With the complexity of adding more and more integrations, companies faced some issues like:

  • What protocol to use to transport data
  • how should the data be parsed
  • how should the data be shaped

Companies have overcome this difficulties of moving data for a while through traditional approaches:

  1. Database Replication

    • RDBMS to RDBMS only, relational db to relational db only
    • Database-specific, doesn't work across vendors
    • Tight-coupling, Tight integration between the source and target. Any change to the schema will have a direct impact on replication
  2. Log Shipping

    • Performance challenges, depending on how big is the log being shipped and its frequency
    • Cumbersome to manage, difficult to maintain and only apply to a certain type of datastore.
  3. Extract, Transform, and Load (ETL)

    • Useful for integrating data between multiple sources and targets
    • Costly and proprietary, most of the time
    • Custom application. Lots of custom development being done
    • Scalability challenges.

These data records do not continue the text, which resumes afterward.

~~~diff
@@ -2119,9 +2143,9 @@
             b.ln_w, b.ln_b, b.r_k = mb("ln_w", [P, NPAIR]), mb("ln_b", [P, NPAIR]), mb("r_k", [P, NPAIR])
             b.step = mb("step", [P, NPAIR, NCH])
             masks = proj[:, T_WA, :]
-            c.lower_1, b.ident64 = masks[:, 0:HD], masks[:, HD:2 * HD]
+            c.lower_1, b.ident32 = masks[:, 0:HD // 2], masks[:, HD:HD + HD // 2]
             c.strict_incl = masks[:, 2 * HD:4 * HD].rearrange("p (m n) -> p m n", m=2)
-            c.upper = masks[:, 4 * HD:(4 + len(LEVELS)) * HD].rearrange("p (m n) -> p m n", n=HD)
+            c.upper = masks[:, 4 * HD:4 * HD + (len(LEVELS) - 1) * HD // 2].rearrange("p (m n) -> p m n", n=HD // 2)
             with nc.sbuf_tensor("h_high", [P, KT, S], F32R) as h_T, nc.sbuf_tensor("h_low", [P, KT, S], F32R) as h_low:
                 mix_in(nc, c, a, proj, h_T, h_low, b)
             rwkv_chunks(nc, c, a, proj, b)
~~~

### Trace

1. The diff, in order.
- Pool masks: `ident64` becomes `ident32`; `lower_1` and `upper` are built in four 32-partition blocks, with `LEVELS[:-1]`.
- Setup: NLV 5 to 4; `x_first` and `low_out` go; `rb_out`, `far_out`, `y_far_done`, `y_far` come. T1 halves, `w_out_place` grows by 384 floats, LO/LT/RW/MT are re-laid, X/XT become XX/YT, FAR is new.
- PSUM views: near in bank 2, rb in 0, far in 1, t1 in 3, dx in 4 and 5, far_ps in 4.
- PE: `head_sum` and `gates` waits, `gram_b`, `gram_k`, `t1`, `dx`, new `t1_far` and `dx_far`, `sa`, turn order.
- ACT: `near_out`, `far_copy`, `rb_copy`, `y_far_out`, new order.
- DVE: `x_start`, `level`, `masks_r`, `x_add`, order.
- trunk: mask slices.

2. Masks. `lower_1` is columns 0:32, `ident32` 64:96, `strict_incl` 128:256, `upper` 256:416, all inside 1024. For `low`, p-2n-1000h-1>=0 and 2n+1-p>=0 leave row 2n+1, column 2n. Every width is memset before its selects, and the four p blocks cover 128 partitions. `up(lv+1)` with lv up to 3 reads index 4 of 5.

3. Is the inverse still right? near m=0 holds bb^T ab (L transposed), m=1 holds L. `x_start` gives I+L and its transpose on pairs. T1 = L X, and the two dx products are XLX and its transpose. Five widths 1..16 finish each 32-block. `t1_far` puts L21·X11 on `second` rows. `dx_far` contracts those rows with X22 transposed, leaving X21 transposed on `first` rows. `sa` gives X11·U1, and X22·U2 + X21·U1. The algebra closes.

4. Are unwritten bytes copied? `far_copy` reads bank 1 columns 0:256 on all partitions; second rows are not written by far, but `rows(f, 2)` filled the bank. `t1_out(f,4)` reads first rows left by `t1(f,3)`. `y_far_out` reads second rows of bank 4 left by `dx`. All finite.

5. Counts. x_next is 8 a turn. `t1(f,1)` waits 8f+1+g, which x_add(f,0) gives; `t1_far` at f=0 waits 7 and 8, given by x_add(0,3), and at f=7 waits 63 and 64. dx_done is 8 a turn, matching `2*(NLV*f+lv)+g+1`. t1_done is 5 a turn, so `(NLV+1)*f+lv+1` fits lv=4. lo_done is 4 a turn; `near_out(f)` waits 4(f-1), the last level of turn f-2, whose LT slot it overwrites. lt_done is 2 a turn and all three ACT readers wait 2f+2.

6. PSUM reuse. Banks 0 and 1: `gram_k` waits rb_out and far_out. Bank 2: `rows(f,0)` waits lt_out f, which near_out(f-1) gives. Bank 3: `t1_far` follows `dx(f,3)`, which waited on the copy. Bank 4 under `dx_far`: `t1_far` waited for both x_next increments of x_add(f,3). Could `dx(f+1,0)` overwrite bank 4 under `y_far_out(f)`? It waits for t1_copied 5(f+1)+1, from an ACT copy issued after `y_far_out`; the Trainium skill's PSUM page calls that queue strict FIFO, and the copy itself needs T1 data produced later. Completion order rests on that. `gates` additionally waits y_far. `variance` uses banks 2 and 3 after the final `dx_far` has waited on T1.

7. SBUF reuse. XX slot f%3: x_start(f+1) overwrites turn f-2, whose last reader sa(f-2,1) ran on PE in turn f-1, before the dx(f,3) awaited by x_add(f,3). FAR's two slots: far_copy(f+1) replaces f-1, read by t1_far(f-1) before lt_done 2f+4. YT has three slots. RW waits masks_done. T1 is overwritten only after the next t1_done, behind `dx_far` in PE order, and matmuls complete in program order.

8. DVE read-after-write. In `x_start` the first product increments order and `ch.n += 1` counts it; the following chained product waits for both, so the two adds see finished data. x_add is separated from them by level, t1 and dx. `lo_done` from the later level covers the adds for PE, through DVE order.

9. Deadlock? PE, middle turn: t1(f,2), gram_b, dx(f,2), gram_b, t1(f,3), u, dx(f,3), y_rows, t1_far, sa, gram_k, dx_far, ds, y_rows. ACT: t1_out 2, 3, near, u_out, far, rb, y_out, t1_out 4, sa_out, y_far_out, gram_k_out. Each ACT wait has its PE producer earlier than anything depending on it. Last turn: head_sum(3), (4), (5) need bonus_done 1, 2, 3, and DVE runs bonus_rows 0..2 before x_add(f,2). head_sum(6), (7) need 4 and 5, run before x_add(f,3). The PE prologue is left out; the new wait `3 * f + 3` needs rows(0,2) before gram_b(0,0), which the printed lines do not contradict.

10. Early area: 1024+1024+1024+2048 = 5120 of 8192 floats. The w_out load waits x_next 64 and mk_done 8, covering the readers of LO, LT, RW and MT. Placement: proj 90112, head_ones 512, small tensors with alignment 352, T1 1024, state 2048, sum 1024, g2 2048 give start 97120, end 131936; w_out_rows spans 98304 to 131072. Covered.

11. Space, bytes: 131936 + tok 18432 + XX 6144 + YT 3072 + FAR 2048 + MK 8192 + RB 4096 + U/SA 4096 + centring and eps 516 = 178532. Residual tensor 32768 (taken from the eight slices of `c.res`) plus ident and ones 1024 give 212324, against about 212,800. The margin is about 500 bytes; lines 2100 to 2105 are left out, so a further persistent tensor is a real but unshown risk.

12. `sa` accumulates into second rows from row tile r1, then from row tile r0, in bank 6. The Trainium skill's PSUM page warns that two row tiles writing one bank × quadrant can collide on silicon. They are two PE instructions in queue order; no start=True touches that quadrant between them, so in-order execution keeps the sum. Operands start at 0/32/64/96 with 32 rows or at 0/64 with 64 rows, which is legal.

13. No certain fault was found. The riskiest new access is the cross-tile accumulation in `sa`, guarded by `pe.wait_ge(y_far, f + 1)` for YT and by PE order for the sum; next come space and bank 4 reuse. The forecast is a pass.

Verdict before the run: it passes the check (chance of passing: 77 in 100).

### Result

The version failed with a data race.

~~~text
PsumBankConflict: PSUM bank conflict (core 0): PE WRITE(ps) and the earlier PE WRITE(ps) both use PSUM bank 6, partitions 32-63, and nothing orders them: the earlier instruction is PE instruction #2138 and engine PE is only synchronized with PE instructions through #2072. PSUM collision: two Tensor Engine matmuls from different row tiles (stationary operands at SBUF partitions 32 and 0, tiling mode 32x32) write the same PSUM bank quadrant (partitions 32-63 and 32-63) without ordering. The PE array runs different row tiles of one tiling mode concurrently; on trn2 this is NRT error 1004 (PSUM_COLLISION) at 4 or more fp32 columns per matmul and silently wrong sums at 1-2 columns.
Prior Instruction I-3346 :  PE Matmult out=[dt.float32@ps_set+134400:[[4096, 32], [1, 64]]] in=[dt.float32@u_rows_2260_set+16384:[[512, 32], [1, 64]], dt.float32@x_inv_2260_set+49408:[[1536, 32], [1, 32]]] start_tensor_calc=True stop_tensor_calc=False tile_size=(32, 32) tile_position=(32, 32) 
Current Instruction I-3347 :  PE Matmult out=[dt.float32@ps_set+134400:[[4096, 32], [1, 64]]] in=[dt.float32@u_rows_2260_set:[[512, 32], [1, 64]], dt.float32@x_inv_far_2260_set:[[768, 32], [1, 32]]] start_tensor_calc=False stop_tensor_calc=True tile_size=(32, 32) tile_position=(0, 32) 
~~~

Because of the complexity of managing custom applications, scalability becomes constrained.
  4. Messaging

    • For a large scale, traditional messaging system struggles.
    • Reliant on messaging broker, can be a bottleneck
    • Smaller messages, this is because larger messages can put sever strain on messaging brokers
    • Dependent on consumer's rate of consumption, there's rapid consumption
    • Fault-tolerance, if messages are lost or processed incorrectly
  5. Custom Middleware Magic

    • this is where your code needs to have intimate knowledge of the data stores
    • Increasingly complex, you'll most likely be dealing with distributed coordination logic, error-handling, multi-faced commits
    • With every change in the application, you'll have to consistently revisit the code
    • Consistency concerns, challenges on data consistency especially when you're handling multiple sources of data at different velocities
    • Potentially expensive, considering you'll have to write your own middleware and you'll be managing the maintenance of the entire codebase

Cue in Kafka

Because there is a consistent need to move data around cleanly, reliably, quickly, and autonomously, Linkedin came up with a better way in 2010 to deal with data without slowing down or limiting the system, through Kafka.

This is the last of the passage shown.